Embriagado pela alegria de cantar,
esqueço a mim mesmo e te chamo amigo,
tu que és o meu Senhor.

Pensei que poderia te pedir a
grinalda de flores que levas no pescoço,
mas não me atrevi. Fiquei esperando pela
manhã, quando tivesses ido embora, para
encontrar pedaços dela no leito. E fiquei na
madrugada feito mendiga, procurando
uma ou duas pétalas caídas.

Coitada de mim, o que foi que
encontrei? O que me restou do teu amor?
Nem flor, nem perfume, nem jarro de água
perfumada... Apenas a tua espada
poderosa, flamejante como chama e pesada
como raio na tempestade. A luz jovem da
manhã entra pela janela e se derrama em
teu leito. O pássaro da manhã começa a
cantar, e me pergunta: "Mulher, o que é
que encontraste?" Não, não foi uma flor,
nem perfume e nem jarro de água
perfumada. Encontrei apenas a tua espada
poderosa.

Sento-me e fico cismando, admirada
com essa tua dádiva. Não acho lugar onde
escondê-la. Tenho vergonha de usá-la, tão
frágil sou, e ela me fere quando eu a aperto
contra o peito. Mesmo assim, porém, eu
levarei no meu coração esse honroso fardo
de dor, que é a tua dádiva para mim.

Doravante nada mais temerei neste
mundo, e tu conquistarás a vitória em
todas as minhas lutas. Deste-me a morte
por companheira, e eu vou coroá-la com a
minha vida. A tua espada está comigo para
cortar as minhas amarras, e nada mais
temerei neste mundo.

Doravante eu abandono todos os
adornos fúteis. Senhor do meu coração,
não vou mais ficar esperando ou me
desesperando pelos cantos, e nunca mais
vou ser tímida ou caprichosa. Deste-me
como ornamento a tua espada. Não preciso
mais dos enfeites de boneca.


Essa que ficou sempre na
profundidade do meu ser, no crepúsculo de
vislumbres e percepções momentâneas; essa
que jamais retirou seus véus na luz da
manhã, essa irá ser a minha última
oferenda a ti, meu Deus, envolta na minha canção final.

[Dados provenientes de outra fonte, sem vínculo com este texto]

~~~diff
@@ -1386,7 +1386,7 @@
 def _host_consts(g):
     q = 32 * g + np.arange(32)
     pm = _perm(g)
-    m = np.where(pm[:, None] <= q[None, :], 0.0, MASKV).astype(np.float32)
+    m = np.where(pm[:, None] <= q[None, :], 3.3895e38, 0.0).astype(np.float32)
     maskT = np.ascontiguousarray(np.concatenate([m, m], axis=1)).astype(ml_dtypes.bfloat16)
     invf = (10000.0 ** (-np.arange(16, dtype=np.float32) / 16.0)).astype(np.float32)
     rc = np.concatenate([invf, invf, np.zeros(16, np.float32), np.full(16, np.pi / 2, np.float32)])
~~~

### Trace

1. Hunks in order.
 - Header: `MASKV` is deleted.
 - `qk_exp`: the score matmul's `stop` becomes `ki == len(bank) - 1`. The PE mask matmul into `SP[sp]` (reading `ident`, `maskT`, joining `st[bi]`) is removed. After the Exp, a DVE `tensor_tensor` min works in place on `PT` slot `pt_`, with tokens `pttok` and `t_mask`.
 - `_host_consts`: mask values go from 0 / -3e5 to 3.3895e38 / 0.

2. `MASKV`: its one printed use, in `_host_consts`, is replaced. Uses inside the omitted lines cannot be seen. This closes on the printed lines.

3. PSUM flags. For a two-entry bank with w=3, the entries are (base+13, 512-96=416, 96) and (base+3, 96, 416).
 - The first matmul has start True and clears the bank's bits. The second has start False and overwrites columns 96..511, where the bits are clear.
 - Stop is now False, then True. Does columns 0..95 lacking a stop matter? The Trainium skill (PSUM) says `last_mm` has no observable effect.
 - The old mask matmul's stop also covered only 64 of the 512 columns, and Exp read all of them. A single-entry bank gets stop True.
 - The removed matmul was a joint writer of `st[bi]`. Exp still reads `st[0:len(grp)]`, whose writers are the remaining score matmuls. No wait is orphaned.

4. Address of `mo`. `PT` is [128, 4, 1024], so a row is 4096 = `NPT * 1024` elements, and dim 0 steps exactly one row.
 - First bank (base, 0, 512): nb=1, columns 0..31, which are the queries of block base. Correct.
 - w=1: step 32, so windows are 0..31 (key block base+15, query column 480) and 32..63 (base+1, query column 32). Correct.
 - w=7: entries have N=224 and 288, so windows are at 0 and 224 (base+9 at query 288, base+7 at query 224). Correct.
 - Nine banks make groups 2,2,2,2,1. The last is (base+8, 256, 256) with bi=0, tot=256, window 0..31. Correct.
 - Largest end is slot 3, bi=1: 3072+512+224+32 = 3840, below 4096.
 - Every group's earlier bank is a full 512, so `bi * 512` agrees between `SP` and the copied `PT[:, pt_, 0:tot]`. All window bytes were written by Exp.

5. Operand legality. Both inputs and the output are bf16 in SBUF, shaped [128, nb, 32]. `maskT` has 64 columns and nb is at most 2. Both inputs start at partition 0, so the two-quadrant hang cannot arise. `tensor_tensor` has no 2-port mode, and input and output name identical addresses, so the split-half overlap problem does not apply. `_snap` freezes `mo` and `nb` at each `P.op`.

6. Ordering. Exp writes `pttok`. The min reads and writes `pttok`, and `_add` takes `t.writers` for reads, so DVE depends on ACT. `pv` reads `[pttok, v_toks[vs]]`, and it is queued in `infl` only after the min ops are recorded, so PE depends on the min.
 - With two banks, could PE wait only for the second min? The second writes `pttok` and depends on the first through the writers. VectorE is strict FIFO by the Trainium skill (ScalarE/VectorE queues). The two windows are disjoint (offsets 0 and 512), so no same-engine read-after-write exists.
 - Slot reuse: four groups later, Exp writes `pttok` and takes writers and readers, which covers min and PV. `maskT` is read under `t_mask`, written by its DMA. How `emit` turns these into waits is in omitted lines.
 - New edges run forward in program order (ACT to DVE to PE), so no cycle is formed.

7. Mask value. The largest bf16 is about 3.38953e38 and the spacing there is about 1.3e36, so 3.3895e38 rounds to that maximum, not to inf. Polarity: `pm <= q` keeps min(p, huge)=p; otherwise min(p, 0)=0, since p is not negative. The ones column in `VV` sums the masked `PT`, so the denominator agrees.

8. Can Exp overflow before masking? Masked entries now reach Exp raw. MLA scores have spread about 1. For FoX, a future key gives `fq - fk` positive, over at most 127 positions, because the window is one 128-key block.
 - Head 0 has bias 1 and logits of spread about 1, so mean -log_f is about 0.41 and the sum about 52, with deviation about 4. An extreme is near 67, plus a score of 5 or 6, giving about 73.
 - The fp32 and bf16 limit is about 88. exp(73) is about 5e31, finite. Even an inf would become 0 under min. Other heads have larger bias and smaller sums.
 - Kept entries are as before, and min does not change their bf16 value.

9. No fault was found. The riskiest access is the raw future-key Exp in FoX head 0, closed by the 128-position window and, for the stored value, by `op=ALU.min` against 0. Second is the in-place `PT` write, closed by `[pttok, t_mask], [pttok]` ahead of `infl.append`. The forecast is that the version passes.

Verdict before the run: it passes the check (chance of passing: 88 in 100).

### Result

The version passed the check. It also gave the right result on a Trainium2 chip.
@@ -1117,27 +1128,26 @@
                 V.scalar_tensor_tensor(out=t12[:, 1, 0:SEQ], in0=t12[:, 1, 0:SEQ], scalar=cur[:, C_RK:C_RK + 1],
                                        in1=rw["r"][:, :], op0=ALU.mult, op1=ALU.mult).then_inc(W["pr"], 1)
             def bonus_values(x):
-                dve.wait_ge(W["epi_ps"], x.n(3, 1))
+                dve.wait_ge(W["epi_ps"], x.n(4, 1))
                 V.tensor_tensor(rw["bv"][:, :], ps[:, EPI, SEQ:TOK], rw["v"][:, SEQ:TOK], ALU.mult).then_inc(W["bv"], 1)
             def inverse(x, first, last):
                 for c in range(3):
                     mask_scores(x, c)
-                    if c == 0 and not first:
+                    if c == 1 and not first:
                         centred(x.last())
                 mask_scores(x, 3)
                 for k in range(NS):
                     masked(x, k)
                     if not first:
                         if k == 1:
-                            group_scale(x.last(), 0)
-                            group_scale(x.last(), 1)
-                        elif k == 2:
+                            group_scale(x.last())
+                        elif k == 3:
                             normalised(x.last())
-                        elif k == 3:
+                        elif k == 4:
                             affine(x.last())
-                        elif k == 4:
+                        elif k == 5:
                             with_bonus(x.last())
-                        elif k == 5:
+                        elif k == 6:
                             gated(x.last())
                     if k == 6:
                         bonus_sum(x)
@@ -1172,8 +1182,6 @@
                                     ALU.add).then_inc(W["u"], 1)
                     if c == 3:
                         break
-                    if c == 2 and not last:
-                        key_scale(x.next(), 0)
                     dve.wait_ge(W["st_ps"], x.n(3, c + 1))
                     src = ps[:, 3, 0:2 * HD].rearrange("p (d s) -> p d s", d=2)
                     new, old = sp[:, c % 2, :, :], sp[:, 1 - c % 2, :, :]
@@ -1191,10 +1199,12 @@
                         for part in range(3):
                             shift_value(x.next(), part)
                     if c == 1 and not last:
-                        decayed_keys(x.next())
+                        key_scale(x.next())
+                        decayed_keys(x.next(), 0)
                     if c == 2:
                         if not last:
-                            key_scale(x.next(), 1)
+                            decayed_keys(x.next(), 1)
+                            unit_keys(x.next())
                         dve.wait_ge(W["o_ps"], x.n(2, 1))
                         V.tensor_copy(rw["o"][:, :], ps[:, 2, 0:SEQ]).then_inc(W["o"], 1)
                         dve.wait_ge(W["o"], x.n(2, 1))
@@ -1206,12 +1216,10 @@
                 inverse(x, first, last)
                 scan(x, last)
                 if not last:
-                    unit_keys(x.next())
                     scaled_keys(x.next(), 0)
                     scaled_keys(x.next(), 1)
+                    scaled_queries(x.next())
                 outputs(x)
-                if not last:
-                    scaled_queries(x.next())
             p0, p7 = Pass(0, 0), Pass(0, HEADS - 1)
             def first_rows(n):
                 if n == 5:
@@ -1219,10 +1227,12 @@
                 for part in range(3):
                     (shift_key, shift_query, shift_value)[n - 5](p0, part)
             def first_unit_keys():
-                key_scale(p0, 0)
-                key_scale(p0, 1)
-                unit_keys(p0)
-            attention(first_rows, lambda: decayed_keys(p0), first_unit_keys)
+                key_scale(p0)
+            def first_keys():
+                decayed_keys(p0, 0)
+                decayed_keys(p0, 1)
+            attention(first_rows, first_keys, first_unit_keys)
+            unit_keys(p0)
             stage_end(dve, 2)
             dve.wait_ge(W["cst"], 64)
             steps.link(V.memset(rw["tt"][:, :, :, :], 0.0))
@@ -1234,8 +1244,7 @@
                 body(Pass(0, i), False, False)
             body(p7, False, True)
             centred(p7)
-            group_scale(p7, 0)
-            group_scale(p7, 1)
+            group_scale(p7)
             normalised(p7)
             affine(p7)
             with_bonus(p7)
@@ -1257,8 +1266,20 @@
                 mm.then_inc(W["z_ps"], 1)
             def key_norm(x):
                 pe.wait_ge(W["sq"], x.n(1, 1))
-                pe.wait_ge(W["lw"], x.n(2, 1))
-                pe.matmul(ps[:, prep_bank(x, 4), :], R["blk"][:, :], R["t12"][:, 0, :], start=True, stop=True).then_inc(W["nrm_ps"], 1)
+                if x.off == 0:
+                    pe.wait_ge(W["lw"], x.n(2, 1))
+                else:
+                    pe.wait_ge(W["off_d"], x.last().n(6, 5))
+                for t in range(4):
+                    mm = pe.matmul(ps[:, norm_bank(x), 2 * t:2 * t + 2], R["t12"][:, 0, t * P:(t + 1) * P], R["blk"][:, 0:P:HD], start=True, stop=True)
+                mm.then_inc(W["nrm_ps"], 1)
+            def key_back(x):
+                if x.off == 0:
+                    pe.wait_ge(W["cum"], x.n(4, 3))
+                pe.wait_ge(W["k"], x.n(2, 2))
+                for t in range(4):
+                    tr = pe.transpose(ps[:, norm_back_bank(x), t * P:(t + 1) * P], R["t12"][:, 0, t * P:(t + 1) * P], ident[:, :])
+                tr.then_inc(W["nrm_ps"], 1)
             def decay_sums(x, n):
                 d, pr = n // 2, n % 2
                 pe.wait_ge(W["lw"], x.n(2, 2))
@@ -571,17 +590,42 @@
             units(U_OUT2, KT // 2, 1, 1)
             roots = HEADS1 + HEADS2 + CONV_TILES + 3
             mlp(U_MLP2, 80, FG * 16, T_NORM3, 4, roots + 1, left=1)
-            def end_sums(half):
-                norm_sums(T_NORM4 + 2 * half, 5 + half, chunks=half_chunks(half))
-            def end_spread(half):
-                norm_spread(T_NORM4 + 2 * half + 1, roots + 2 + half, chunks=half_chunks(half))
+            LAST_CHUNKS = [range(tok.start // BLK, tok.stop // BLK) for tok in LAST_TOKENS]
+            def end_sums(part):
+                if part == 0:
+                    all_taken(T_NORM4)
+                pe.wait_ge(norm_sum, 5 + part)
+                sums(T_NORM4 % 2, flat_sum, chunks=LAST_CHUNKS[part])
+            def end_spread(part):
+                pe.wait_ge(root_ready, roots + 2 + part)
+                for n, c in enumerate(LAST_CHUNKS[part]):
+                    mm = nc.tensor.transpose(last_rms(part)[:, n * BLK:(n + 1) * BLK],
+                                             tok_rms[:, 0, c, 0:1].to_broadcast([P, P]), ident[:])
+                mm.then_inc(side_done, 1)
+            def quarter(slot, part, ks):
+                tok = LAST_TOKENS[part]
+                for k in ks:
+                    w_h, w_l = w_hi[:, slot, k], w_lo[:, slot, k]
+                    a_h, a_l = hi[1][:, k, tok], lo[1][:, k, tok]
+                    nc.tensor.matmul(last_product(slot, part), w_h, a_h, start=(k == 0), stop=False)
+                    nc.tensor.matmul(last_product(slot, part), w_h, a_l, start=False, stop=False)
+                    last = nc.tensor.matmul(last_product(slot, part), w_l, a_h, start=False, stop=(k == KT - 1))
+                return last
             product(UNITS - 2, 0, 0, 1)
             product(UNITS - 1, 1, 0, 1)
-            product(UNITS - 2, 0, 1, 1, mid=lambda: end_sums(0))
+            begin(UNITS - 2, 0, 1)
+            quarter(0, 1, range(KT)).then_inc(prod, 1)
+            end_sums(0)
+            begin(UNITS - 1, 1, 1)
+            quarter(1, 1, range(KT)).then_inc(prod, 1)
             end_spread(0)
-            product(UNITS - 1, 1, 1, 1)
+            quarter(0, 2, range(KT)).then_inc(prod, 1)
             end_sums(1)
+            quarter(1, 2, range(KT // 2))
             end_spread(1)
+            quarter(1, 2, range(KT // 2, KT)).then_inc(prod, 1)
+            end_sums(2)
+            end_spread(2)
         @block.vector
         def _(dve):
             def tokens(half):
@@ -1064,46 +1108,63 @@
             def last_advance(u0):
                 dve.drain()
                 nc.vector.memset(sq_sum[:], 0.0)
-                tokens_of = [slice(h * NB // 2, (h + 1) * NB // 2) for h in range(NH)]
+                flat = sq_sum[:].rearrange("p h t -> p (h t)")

As palavras a cortejam, mas não conseguiram vencê-la, e a persuasão inutilmente estendeu para ela os seus braços ansiosos.

Vaguei de país em país, conservando-a
no íntimo do meu coração, e ao redor
dela a minha vida ergueu-se e caiu, ao
mesmo tempo forte e frágil.

Embora habite sozinha e afastada, ela sempre reinou sobre todos os meus pensamentos e ações, sobre todos os meus sonos e sonhos.

Muitos bateram à minha porta,
perguntaram por ela, e foram-se embora,
sem esperança.

Ninguém no mundo conseguiu vê-la face a face, e ela continua em sua solidão,
à espera do teu reconhecimento.

A minha libertação, para mim, não está
na renúncia. Sinto o abraço da liberdade
em mil laços de prazer.

Daqui por diante eu me expressarei
em sussurros...
...Gastei muitas e muitas horas na luta
entre o bem e o mal. Mas agora o prazer do
meu companheiro de jogos nos dias vazios
é atrair o meu coração para o seu. E eu
não compreendo por que esse repentino
convite para não sei qual inútil
inconseqüência!


Cantar me enlouquece, e se eu me
desfizesse todo num vôo de canção, nada
me pesaria tanto...

RABINDRANATH TAGORE

Tradução de Ivo Storniolo



Flor de Lótus



No dia em que a flor de lótus desabrochou
A minha mente vagava, e eu não a percebi.
Minha cesta estava vazia e a flor ficou esquecida.
Somente agora e novamente, uma tristeza caiu sobre mim.
Acordei do meu sonho sentindo o doce rastro
De um perfume no vento sul.
Essa vaga doçura fez o meu coração doer de saudade.
Pareceu-me ser o sopro ardente no verão, procurando completar-se.
Eu não sabia então que a flor estava tão perto de mim
Que ela era minha, e que essa perfeita doçura
Tinha desabrochado no fundo do meu coração.